This last week we feasted on some great documentaries on Netflix.
First, we watched a documentary about the mysterious Chauvet Caves in France, the Cave of Forgotten Dreams by Werner Herzog. Discovered by three spelunkers back in the 1990's, these caves kept many astounding paintings of horses, cave bears, ibexes, and lions in perfect shape for millenia. The quality of the drawings takes my breath away, particularly the detail of the animals' faces and mouths. While there was immediate suspicion that the paintings were a hoax, carbon dating estimates they were painted about 30,000 years ago, during the last Ice Age. And...there were no human footprints in the caves.

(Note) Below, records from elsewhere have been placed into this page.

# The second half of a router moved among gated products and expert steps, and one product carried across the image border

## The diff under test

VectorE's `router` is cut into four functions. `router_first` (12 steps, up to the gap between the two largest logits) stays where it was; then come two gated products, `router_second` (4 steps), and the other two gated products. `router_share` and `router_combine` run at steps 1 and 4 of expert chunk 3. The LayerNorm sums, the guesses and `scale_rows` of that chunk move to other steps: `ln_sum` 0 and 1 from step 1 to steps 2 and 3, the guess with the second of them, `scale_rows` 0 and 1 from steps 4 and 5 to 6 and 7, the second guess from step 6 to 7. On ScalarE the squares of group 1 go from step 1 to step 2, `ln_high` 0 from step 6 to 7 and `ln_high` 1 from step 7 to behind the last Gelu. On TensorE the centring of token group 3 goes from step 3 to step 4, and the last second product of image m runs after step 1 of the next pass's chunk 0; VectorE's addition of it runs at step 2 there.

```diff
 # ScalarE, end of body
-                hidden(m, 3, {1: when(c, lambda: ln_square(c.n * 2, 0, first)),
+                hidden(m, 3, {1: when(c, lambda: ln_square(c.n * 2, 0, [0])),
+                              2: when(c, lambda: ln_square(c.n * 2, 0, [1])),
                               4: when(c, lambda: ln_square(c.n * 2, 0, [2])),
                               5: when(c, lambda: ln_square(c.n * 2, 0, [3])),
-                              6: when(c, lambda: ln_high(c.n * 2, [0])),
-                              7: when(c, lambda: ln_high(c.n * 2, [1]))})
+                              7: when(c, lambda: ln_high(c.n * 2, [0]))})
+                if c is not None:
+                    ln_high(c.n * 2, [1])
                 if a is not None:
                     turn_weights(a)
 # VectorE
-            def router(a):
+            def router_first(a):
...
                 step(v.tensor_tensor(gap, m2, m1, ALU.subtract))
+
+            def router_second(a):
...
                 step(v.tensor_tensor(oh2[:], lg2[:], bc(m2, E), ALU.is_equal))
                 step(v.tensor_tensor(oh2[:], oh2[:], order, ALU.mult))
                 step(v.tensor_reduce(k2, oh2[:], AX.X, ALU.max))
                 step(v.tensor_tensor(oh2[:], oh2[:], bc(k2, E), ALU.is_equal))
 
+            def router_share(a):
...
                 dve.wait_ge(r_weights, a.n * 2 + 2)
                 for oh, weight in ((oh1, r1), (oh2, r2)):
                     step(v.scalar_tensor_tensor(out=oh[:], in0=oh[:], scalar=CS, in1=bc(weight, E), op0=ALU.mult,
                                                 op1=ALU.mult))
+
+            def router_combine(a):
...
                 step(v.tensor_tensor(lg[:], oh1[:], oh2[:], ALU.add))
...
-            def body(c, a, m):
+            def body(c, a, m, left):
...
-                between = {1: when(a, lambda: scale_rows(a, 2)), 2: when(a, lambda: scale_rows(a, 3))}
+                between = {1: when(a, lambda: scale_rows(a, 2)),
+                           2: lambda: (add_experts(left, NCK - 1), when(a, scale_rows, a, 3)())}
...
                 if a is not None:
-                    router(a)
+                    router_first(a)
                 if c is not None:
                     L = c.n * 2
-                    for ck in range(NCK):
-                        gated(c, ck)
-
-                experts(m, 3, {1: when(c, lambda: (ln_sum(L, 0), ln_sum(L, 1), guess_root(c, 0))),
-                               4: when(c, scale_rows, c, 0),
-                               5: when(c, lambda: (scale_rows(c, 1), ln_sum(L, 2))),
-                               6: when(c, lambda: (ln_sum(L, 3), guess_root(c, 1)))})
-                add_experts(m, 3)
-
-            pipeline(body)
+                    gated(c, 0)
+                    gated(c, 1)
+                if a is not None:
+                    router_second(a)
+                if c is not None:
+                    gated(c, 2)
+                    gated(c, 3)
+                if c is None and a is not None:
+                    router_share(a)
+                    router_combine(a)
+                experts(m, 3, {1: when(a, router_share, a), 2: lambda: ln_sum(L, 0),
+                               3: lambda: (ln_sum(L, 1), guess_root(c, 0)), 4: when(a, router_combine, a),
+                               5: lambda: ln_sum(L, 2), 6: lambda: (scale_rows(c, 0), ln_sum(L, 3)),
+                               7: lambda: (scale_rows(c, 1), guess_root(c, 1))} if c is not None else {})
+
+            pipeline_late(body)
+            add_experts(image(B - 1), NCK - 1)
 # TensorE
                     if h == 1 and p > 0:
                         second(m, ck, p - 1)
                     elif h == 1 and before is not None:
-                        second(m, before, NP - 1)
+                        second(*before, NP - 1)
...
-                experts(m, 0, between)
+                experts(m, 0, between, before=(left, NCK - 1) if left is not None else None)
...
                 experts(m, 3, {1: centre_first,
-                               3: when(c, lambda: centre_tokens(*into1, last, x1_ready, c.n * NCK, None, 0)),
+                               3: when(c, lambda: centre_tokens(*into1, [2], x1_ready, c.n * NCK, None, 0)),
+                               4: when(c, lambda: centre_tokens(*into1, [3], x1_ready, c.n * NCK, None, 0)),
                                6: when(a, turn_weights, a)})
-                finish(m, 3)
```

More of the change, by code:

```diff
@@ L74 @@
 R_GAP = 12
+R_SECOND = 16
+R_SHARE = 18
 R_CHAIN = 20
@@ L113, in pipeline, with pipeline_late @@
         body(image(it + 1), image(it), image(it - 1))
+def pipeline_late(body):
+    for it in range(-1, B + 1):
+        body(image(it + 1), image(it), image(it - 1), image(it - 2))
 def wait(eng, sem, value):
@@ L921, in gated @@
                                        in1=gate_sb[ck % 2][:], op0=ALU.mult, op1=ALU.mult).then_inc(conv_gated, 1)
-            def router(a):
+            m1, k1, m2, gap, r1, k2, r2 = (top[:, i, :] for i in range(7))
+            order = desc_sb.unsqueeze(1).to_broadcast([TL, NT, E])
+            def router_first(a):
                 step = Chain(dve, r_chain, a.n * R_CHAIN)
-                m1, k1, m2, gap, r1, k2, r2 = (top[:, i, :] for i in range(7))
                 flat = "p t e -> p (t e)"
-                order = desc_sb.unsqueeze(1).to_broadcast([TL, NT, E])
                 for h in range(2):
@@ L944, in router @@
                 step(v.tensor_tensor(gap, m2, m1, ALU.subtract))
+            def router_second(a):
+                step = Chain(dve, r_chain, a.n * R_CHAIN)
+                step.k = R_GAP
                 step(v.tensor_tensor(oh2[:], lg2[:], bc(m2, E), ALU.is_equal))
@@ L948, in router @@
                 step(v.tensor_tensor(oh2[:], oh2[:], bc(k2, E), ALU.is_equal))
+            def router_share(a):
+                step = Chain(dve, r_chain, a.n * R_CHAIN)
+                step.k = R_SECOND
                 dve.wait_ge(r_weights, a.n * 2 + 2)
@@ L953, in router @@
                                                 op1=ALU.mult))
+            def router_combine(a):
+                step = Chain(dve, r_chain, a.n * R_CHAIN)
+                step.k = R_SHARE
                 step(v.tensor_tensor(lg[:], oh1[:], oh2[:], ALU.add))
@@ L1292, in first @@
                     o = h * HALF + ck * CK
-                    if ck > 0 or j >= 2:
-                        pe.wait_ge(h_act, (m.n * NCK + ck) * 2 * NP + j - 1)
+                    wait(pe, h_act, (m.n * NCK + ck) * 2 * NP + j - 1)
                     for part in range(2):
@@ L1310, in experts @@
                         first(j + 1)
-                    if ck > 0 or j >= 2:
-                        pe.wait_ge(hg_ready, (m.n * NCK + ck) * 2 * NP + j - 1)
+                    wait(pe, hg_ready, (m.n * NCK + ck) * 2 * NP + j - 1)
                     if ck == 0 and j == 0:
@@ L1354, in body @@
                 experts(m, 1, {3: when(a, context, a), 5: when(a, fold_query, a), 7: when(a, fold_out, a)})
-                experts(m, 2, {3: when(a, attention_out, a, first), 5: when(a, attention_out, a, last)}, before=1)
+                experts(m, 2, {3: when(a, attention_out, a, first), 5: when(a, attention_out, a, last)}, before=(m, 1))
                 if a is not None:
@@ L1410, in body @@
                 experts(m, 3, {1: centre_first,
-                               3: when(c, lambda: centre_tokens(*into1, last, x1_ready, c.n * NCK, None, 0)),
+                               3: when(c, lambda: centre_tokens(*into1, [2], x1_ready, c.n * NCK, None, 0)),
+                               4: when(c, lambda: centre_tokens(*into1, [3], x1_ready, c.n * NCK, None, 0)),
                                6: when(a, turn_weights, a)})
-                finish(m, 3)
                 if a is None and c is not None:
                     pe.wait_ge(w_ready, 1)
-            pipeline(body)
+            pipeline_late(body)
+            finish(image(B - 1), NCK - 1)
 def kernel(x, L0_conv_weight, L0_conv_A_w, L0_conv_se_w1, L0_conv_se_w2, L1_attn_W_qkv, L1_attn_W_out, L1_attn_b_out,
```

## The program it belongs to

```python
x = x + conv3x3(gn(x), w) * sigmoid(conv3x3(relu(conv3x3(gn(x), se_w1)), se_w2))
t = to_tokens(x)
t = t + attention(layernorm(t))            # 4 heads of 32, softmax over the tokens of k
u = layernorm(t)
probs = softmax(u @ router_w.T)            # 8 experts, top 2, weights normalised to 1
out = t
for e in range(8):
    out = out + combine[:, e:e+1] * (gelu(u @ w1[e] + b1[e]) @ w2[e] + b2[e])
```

Instead, they found cave bear skulls and bones that were calcified by the centuries, covered in a thick layer of the cave's calcifications. Below is the most amazing painting of horses. The quality of the renderings shatters my previous assumptions about humans and prehistoric art. You can read more about the caves and see more paintings here.
Then the other night we watched Steven Hawking's Discovery Channel special on time travel. He argues that there are tiny wormholes and holes in time, all around us, all the time. They are smaller than microscopic. This gets me wondering whether flashes of inspiration, feelings of deja vu, genius, clairvoyance, etc. might be somehow related to these anomalies in the fabric of time.